On PR events, chat-thread and the orchestrator-side triage engine drive Anthropic's tool-use loop via src/ai/llm-client.ts runWithTools. Both share the github-state tool set defined in src/github/state-fetchers.ts:

Tool Purpose
get_pr_state_check_rollup Head-commit CI rollup + per-check rows + is_required
get_check_run_output Single check run summary + truncated text + html_url
get_workflow_run Workflow run conclusion, logs_url, html_url
get_branch_protection Required checks list, reviewers, protected: false on 404
get_pr_diff Unified diff (capped ~50 KB)
get_pr_files File list with status + per-file additions/deletions
list_pr_comments Paginated issue comments on the PR (30/page)

The same surface is exposed to Agent SDK callers via src/mcp/servers/github-state.ts (registered when enableGithubState is true in the runPipeline overrides).

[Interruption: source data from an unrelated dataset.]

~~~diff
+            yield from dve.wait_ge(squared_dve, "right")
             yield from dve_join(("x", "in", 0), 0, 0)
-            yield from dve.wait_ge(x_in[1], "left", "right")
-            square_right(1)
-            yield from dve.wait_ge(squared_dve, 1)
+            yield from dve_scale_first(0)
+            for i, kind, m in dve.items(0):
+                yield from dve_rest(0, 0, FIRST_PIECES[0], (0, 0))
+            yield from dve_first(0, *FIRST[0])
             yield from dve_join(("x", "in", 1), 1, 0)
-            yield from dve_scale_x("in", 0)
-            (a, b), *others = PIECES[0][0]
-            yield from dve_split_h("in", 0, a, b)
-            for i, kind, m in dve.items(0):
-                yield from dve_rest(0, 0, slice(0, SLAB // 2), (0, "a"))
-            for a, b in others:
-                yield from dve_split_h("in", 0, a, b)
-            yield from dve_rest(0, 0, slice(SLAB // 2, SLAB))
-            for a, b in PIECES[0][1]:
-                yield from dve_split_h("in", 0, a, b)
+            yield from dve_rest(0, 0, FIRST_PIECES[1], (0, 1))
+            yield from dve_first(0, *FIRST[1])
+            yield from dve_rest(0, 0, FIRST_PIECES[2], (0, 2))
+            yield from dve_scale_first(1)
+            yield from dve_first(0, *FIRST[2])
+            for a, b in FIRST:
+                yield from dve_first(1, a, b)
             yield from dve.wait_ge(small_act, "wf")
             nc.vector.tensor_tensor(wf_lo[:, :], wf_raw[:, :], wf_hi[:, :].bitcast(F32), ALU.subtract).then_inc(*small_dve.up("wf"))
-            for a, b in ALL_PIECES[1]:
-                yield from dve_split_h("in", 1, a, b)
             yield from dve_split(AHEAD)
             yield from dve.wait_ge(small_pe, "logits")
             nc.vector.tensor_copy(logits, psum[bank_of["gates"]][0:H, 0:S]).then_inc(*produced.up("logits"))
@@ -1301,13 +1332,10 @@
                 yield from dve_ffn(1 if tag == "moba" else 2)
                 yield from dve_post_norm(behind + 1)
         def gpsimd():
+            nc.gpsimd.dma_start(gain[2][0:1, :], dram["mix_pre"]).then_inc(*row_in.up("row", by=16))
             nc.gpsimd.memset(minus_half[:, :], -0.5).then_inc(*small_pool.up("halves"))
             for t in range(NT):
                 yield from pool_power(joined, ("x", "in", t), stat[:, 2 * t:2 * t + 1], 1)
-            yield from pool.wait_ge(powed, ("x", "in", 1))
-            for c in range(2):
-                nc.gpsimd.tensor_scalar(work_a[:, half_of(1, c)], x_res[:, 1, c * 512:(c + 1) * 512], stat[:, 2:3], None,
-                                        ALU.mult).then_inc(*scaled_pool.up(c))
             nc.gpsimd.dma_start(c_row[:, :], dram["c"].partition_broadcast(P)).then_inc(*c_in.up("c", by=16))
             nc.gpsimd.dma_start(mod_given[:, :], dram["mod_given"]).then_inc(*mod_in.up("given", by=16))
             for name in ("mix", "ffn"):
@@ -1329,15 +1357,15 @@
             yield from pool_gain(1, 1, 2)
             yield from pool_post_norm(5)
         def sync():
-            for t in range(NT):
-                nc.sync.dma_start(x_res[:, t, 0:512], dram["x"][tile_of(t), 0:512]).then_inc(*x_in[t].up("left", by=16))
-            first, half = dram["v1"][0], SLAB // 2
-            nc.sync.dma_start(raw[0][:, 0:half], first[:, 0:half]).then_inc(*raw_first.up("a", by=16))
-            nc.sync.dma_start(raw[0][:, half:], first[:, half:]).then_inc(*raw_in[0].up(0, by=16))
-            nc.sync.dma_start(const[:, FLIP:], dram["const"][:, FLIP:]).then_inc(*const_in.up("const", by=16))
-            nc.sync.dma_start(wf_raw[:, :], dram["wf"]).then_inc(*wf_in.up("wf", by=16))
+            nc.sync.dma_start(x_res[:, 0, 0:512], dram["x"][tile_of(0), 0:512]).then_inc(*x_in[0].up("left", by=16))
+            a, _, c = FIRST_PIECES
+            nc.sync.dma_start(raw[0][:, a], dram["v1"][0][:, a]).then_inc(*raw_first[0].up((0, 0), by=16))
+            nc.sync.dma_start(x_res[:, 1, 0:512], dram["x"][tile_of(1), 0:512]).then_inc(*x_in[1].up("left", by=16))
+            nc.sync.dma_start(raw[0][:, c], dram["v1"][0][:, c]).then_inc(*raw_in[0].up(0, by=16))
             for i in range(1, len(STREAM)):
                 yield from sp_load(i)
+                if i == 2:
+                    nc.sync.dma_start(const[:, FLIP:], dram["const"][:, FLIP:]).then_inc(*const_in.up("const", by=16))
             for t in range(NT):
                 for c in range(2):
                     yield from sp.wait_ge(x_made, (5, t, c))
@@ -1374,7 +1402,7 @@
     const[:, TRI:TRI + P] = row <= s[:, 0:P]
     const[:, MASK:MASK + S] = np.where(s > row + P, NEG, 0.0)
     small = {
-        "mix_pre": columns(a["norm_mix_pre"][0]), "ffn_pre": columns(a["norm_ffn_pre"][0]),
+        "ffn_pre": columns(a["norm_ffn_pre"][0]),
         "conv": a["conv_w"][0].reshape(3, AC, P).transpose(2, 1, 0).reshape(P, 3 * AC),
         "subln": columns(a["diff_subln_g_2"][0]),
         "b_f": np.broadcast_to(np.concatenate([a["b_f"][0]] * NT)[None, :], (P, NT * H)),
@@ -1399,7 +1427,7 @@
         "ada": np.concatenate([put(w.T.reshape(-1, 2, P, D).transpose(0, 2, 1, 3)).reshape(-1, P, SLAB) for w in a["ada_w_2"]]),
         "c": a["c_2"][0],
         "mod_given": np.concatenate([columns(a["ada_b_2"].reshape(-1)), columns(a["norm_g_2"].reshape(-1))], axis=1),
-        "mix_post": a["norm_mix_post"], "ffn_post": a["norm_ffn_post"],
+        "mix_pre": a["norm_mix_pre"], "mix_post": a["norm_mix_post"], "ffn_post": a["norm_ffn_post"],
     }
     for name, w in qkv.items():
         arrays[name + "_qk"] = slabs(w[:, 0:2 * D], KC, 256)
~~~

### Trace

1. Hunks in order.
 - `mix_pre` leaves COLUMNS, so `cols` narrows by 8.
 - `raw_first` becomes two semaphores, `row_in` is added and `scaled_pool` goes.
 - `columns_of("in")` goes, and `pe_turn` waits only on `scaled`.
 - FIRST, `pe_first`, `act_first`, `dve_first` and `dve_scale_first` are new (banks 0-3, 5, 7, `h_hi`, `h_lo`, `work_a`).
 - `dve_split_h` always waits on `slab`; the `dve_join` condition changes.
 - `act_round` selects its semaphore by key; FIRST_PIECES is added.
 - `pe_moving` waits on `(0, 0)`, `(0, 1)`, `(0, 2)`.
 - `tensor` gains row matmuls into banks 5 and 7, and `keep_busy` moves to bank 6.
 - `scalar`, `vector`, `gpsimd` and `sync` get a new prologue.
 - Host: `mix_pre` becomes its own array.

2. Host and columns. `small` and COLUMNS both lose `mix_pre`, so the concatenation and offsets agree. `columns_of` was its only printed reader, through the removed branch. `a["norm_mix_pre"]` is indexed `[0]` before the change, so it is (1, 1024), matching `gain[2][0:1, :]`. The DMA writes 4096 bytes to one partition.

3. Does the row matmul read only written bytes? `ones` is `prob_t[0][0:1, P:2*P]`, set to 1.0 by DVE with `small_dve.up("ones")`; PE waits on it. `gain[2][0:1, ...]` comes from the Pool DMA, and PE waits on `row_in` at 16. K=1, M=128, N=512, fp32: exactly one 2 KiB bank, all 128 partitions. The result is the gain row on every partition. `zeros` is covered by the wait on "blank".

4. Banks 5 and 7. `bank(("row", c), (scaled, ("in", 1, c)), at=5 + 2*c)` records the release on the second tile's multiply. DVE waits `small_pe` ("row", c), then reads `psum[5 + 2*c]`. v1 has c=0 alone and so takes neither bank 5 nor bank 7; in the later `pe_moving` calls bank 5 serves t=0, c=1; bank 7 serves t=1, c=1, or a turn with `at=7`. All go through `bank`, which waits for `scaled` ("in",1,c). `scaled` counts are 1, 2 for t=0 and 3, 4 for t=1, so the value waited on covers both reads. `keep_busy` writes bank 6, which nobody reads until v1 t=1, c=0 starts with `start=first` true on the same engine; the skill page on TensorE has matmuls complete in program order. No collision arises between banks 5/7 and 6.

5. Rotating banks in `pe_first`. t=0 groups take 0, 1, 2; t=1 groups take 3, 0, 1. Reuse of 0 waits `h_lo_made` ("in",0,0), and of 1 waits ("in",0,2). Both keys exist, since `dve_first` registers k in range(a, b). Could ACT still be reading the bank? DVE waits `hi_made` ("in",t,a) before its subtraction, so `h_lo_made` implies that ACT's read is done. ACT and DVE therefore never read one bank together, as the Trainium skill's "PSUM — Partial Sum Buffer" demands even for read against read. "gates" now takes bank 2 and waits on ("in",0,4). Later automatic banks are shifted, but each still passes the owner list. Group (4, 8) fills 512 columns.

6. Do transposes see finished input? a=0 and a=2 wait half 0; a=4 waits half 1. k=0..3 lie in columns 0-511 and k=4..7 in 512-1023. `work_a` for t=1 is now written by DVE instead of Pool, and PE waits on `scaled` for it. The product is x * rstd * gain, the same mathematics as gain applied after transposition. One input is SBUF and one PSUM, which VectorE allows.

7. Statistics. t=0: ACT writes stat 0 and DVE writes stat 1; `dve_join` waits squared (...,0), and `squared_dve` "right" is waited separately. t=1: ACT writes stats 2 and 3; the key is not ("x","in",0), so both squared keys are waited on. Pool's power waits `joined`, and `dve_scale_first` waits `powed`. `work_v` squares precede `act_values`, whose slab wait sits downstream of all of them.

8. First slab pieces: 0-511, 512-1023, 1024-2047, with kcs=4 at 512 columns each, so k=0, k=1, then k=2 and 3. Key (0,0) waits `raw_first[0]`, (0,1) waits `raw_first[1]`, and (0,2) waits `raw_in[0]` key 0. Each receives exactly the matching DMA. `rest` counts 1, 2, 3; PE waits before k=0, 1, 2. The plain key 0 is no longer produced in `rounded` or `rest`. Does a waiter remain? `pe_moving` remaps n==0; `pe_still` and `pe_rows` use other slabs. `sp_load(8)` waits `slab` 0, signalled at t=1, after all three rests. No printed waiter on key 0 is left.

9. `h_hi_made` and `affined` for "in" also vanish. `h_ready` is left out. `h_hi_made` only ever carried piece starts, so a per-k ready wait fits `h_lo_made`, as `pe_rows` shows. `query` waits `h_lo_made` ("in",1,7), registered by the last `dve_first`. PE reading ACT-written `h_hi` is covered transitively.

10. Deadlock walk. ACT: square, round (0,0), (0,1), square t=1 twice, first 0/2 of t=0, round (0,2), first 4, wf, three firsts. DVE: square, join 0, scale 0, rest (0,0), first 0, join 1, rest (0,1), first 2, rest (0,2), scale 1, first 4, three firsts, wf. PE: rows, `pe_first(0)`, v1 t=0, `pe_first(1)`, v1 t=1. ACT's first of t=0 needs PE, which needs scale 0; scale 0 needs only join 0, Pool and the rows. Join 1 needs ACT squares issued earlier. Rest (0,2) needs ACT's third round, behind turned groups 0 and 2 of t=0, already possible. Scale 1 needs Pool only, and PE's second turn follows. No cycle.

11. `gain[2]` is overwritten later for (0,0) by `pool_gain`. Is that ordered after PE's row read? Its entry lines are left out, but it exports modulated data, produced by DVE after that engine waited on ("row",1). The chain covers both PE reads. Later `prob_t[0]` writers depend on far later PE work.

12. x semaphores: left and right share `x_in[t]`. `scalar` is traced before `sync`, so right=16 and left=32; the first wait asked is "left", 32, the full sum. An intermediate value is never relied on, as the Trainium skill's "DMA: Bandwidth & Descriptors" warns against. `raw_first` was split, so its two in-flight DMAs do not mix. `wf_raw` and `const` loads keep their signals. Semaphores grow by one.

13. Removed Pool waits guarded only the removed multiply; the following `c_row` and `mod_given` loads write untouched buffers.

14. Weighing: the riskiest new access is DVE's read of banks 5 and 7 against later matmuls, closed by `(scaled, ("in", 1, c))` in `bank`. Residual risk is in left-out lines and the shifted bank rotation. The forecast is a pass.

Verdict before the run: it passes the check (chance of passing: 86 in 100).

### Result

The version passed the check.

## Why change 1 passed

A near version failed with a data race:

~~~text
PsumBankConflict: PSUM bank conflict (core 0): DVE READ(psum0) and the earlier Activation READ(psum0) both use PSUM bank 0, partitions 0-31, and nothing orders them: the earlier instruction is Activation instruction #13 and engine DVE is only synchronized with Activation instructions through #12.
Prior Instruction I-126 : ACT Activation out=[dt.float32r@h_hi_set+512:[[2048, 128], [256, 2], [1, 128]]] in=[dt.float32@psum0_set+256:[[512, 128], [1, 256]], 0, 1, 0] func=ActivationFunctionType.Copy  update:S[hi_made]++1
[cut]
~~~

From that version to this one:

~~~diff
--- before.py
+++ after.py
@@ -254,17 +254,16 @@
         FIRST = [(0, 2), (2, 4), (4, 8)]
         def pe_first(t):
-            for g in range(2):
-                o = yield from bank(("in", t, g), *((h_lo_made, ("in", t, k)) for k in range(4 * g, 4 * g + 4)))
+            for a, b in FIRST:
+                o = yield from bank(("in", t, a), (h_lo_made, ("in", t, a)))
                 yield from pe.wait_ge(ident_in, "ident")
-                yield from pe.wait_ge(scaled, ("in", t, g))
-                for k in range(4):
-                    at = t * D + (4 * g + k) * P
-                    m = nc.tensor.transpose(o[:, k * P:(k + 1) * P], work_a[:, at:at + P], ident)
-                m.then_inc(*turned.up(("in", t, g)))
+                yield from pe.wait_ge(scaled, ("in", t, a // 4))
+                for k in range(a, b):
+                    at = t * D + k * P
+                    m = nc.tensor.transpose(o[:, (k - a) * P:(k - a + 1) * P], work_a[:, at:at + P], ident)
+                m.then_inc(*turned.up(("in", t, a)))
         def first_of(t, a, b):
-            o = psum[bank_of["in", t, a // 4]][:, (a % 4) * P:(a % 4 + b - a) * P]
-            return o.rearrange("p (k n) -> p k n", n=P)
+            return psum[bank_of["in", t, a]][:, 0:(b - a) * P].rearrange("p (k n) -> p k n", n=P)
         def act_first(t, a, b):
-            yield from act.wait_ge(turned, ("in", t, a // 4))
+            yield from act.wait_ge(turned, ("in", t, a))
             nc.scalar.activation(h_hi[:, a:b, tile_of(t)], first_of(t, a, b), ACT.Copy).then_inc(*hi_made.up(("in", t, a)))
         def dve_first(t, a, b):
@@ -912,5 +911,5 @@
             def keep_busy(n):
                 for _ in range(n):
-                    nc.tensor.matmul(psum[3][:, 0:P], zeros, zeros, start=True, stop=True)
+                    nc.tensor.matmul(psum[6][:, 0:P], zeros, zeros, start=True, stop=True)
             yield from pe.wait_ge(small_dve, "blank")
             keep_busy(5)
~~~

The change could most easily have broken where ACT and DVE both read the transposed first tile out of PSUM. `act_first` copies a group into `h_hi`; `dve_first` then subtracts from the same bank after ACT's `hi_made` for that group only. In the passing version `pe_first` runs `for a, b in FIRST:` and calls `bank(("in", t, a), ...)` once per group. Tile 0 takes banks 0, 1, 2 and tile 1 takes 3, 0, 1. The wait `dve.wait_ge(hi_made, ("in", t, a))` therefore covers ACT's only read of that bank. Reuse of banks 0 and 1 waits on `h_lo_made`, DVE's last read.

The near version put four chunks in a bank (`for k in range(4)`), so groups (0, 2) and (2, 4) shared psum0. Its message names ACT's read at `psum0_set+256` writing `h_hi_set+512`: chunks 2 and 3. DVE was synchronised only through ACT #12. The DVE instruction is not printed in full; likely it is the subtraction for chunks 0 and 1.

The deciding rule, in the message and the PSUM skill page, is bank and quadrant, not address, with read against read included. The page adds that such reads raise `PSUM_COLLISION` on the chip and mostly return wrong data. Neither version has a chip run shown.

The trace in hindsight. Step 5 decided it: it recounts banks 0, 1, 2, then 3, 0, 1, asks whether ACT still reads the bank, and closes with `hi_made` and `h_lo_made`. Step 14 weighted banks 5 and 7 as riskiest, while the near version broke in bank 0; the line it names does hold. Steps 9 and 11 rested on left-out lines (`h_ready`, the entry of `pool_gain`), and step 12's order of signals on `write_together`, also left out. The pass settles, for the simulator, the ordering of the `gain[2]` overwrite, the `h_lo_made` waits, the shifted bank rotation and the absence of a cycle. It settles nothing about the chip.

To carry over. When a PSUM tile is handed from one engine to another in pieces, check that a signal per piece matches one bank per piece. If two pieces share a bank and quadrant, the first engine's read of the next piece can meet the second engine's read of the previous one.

Caps and operator switches:

  • runWithTools enforces a per-turn iteration cap (default 8 for chat-thread, 2 for triage) and a per-turn fan-out cap (DEFAULT_MAX_TOOL_USES_PER_TURN = 4). Excess tool_use blocks get is_error: true tool_result feedback so the model adjusts on the next turn rather than triggering silent truncation.
  • CHAT_THREAD_TOOLS_ENABLED (default true): when false, chat-thread stays single-turn and answers only from the cached snapshot.
  • TRIAGE_TOOLS_ENABLED (default true): when false, triage classifies from text alone even on PR events. Hot-path latency escape hatch.

The deterministic merge-readiness path (src/workflows/ship/probe.ts, src/workflows/ship/verdict.ts) is intentionally NOT tool-driven, its GraphQL probe (PROBE_QUERY, now centralised in src/github/queries.ts) is correctness-invariant for the merge gate.